Find one way to achieve this找到一种方法来实现这一目标

count by (job_temp) (count_over_time(cpu_usage[1h]))

or要么

sum(count by (job) (count_over_time(cpu_usage[1h])))

PromQL is a time-series based so I find it more useful to illustrate with image: PromQL 是基于时间序列的,所以我发现用图像来说明更有用:

在此处输入图像描述

say we want to check between 1646225640 and 1646225820假设我们要在 1646225640 和 1646225820 之间进行检查

prometheus data is based on metrics{labels} for a series of timestamp, so count_over_time will return results with 3 records: prometheus 数据是基于 metrics{labels} 的一系列时间戳,因此 count_over_time 将返回包含 3 条记录的结果:

instance=192.168.100.10:20001,job=node1 values=[[1646225700, 1]] instance=192.168.100.10:20001,job=node2 values=[[1646225640, 1], [1646225820, 1]] instance=192.168.100.10:20001,job=node3 values=[[1646225760, 1]] instance=192.168.100.10:20001,job=node1 values=[[1646225700, 1]] instance=192.168.100.10:20001,job=node2 values=[[1646225640, 1], [1646225820, 1]] instance=192.168. 100.10:20001,job=node3 值=[[1646225760, 1]]

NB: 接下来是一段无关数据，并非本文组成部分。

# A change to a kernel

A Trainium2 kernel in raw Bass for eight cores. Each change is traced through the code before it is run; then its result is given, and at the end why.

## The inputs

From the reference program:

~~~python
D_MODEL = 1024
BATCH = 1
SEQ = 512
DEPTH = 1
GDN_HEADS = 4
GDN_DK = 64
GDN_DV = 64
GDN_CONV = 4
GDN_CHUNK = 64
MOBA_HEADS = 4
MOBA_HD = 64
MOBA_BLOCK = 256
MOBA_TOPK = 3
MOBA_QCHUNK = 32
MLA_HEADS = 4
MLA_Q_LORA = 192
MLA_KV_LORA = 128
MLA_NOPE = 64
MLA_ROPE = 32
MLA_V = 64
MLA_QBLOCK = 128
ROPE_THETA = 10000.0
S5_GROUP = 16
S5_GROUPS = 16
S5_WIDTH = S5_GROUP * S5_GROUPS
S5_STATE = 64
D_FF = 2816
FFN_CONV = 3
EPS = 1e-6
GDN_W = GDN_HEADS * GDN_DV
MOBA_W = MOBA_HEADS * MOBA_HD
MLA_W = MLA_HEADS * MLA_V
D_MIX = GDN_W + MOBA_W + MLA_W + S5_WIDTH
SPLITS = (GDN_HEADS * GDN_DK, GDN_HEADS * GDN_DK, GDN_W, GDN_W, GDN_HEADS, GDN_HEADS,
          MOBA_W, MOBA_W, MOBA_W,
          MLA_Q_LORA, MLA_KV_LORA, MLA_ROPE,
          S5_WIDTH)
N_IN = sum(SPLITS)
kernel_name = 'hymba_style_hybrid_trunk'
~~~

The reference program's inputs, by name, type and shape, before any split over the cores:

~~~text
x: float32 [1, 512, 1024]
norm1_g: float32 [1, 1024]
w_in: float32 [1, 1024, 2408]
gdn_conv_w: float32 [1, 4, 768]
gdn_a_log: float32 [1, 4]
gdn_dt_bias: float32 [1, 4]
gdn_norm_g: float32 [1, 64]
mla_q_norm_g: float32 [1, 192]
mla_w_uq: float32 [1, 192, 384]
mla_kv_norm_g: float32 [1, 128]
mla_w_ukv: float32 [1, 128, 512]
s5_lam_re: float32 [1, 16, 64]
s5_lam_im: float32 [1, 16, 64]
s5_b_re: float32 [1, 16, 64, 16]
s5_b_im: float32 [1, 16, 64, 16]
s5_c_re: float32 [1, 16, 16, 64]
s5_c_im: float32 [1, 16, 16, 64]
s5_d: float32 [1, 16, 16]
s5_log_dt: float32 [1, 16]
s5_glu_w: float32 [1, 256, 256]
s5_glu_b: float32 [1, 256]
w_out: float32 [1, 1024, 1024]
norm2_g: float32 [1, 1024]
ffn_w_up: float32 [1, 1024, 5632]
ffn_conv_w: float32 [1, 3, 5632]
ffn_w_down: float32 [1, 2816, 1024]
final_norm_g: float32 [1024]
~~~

for above results, if we count by job, it's like group by job, so we have 3 results too对于上面的结果,如果我们按工作统计,就像按工作分组一样,所以我们也有 3 个结果

if we count by labels that doesn't exist in the metrics, then prometheus will just take no label as group by filter, then we will only have 1 result cause they haven't been grouped at all, which is the second query sum method effect如果我们按指标中不存在的标签进行计数,那么 prometheus 将不会将标签作为 group by filter,那么我们将只有 1 个结果,因为它们根本没有被分组,这是第二种查询求和方法影响

The following PromQL query should return unique job label values for the metric cpu_usage on a time range (td... t] :以下 PromQL 查询应返回时间范围(td... t]上指标cpu_usage的唯一job标签值:

count(last_over_time(cpu_usage[d] @ t)) by (job)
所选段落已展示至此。